It seems like a great deal of care has been placed into managing the number of dwarfs that immigrate to a fortress based on food, mined tiles, etc. Currently however, pet and livestock populations grow slightly faster than exponentially until they hit a ceiling, at which they stop breeding. These dynamics can be troublesome, as evidenced by the recent slowing of pet growth rate to prevent early forts from having war dog plethoras. I'd like to propose a solution to the growth rate of pets and livestock that I think is both realistic and fun for the player.
I'd like to use dogs as an example here, without loss of generality.
Current dynamics are similar to the following curve: dogs increase somewhat exponentially, as more dogs means more breeding pairs which means even more dogs.
Slowing the breeding rate of dogs (by increasing time to maturation) slows this exponential growth, but does not change the basic shape of the curve. More dogs still means faster growth, until the ceiling is reached.

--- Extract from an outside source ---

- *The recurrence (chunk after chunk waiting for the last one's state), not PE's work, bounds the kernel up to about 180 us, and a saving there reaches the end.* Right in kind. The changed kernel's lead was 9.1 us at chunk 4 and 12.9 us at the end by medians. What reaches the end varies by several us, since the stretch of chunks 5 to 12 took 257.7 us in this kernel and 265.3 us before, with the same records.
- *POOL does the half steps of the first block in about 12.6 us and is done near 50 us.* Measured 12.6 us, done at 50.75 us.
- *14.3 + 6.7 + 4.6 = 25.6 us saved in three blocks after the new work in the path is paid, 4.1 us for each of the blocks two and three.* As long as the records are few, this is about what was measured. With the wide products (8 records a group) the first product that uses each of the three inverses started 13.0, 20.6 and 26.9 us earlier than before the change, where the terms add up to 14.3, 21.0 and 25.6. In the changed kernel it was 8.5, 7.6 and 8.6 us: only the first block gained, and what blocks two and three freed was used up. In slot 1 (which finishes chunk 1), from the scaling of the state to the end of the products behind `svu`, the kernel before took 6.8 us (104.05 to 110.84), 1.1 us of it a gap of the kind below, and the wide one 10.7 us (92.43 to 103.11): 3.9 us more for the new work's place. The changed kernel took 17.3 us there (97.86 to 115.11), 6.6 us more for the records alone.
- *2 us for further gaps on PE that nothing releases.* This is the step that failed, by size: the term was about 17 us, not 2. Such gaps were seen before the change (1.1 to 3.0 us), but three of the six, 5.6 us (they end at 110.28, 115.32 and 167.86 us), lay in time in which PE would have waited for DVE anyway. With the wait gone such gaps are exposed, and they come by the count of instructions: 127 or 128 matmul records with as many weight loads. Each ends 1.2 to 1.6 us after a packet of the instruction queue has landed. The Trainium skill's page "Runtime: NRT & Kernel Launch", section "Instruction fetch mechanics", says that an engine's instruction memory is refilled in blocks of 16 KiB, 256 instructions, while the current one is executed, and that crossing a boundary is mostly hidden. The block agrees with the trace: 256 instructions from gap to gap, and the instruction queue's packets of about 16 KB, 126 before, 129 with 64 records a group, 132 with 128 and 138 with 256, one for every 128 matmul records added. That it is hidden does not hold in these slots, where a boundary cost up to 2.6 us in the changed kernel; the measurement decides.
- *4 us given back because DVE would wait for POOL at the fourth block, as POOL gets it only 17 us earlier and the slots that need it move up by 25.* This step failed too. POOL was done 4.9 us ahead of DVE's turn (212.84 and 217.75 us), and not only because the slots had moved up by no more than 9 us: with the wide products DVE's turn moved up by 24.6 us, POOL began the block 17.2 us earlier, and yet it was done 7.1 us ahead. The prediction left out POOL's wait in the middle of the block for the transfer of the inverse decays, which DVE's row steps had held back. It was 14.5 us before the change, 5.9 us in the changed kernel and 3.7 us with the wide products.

Many dynamical models exist for describing the growth rate of populations with a finite resource, including the logistic model, the Ricker model, and the Beverton-Holt model. It is this third I'd like to focus on because it precludes the possible oscillating and chaotic dynamics of the other two (see May and Oster's papers if interested).
The Beverton-Holt model in its simplest form describes population growth as:
N(t+1) = rN(t) / (1 + [r-1]N(t)/k),
where N is the population size, r is the growth rate when the population is infinitessimally small, and k is the carrying capacity (most dogs allowed).
These curves apply for semalparous organisms (those that die immediately following reproduction). Dogs are iteroparous, surviving to reproduce multiple times, but although this makes analysis complicated it does not affect the ability to use Beverton-Holt dynamics in the game. To do so is computationally inexpensive as well. When two dogs conceive, simple apply the following probability to decide whether or not they create a puppy:
1 / (1 + [r-1]N(t) / k).
Here the quantity [r-1] should be greater than zero and less than one (the smaller it is the slower the population will grow), N(t) should be the current dog population size (this can consist of only adults, only reproductive females, or, as would likely make most sense, all dogs including puppies), and k should be the limit of the population size. In psuedocode:
[CODE]
function breed
while(mom = get.next.breeding.female && dad = get.random.breeding.male)
if (rand(0,1) < 1 / (1 + rate * pop_size / max_pop_size) )
create.puppy
end
end
endfunction
[\CODE]
To make the game interesting, k can be scaled with the amount of available food or the number of dwarfs. Or if dogs are perfectly capable of sustaining themselves with whatever they find, a cap of say 200 can be applied from the beginning of the game.